Las celindas de pequeño tamaño son particularmente adecuadas para el cultivo en maceta o en contenedor. Estas variedades suelen ser igual de floríferas y perfumadas que las de mayor tamaño.
- Philadelphus microphyllus es la más pequeña de las celindas. Alcanza entre 50 cm y 1 metro de altura y de envergadura. A finales de primavera, se cubre de pequeñas flores blancas simples muy perfumadas.
- La celinda enana ‘Little White Love’ es una variedad canadiense reciente, que alcanza en la madurez solo 1 metro. Tupida y de porte arbustivo, esta celinda de flores dobles se viste en verano de grandes flores perfumadas de un blanco puro, semejantes a elegantes pompones. Otra ventaja: es conocida por su resistencia natural a la contaminación, lo que la convierte en un arbusto ideal para jardines urbanos.
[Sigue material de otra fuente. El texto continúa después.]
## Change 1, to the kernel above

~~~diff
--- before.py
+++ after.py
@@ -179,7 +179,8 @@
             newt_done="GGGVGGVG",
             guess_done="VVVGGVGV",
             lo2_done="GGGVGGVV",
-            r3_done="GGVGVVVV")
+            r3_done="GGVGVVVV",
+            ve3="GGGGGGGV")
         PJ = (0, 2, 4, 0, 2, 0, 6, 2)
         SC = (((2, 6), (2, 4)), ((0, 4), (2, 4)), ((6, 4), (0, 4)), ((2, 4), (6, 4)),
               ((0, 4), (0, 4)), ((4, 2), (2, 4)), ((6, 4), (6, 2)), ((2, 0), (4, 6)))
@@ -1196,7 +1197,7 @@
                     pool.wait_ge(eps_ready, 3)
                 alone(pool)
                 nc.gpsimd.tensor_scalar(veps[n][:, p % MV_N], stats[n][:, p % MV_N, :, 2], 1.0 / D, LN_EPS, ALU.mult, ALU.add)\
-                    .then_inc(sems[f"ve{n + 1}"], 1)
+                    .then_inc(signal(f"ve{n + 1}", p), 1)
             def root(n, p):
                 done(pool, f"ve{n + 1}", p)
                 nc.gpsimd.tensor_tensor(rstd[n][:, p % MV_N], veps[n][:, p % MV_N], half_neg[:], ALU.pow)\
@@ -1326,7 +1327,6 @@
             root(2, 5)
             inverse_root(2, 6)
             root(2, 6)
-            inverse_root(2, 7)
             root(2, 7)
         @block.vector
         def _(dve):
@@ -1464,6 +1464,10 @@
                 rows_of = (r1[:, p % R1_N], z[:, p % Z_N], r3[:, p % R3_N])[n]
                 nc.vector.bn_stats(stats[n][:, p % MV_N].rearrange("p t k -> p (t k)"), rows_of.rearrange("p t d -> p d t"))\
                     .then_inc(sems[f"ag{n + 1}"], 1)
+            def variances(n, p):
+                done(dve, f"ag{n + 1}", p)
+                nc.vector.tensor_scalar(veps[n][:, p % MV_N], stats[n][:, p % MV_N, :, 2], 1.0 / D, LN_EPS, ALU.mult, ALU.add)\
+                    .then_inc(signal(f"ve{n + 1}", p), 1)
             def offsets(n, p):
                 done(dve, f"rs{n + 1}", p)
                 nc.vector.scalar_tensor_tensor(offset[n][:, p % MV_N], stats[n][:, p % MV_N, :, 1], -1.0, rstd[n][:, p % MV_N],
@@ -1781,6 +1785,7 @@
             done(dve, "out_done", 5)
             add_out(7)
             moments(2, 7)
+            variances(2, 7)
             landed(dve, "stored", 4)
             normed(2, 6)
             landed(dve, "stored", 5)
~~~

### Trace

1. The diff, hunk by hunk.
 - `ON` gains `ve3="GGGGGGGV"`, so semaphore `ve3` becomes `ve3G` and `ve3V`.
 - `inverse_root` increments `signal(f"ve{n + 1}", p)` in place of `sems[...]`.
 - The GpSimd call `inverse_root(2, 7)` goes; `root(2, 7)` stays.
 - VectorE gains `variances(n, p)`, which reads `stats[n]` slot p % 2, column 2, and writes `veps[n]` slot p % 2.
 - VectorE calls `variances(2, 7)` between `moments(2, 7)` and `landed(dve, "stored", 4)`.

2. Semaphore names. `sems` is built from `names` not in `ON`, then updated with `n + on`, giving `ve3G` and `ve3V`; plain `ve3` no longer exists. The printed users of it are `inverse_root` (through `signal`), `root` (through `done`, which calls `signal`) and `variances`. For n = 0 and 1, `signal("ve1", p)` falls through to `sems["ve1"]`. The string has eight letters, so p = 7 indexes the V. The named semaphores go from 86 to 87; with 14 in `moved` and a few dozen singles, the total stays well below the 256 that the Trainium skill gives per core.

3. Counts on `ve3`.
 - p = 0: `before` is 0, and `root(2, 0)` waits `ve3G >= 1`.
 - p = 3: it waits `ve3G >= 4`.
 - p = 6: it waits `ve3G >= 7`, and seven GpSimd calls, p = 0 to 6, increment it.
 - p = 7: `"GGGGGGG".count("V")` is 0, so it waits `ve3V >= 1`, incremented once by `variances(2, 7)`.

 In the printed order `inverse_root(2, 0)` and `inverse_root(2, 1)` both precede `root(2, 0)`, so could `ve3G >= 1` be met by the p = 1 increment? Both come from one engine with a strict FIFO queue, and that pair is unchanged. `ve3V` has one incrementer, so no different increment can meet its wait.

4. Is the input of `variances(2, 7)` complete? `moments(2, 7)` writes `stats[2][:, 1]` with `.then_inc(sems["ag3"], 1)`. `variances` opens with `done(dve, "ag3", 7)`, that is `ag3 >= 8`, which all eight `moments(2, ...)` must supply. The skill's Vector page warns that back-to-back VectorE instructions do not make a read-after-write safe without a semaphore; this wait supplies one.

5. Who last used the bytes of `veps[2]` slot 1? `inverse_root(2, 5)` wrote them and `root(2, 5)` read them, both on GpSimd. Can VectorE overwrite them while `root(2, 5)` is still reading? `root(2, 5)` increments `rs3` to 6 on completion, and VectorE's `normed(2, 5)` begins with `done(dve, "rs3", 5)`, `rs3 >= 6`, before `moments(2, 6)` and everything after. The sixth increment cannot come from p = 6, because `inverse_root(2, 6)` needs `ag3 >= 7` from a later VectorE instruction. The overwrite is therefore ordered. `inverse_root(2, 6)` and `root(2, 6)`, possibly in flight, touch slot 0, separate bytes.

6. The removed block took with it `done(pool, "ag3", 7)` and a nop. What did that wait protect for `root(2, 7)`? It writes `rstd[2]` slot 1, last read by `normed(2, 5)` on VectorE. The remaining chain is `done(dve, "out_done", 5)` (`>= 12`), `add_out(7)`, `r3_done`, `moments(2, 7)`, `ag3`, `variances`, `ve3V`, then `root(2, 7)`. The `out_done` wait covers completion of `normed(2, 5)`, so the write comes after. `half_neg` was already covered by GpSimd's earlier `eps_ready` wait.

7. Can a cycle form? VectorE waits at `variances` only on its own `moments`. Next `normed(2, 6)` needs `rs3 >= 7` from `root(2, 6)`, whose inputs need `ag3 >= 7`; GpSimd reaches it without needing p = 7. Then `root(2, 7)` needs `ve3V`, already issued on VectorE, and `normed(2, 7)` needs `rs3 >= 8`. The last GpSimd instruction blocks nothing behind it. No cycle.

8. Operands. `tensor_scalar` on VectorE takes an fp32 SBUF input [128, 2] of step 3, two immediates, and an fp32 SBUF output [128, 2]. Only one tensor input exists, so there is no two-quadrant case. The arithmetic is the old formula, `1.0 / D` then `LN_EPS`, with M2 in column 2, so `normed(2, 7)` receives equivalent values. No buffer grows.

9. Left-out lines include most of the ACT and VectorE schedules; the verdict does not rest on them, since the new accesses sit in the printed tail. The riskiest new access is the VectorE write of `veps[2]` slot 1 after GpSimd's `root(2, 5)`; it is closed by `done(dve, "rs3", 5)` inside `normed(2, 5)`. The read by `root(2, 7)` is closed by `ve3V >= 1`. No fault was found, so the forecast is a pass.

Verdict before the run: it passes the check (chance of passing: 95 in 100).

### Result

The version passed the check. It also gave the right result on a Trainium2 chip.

- La variedad estadounidense ‘Frosty Morn’ no supera 1,25 m en todas las direcciones. Ofrece bonitas flores blancas dobles reunidas como ramos, que contrastan con su follaje de verde oscuro. Difunde su perfume durante todo el periodo de floración en junio y julio.
- La Philadelphus ‘Dame Blanche’ es una variedad antigua de pequeño desarrollo (aprox. 1,30 m) que en junio y julio ofrece un verdadero espectáculo floral, gracias a la abundancia de pequeñas flores simples o dobles reunidas en ramos.
- El tamaño de la celinda ‘Manteau d’Hermine’ también conviene para el cultivo en maceta. Su porte bajo es algo más extendido y colgante, pues alcanza 1,50 m de envergadura por 1 metro de altura. De floración más temprana, ya en mayo se viste de hermosas flores dobles de 4 cm muy perfumadas.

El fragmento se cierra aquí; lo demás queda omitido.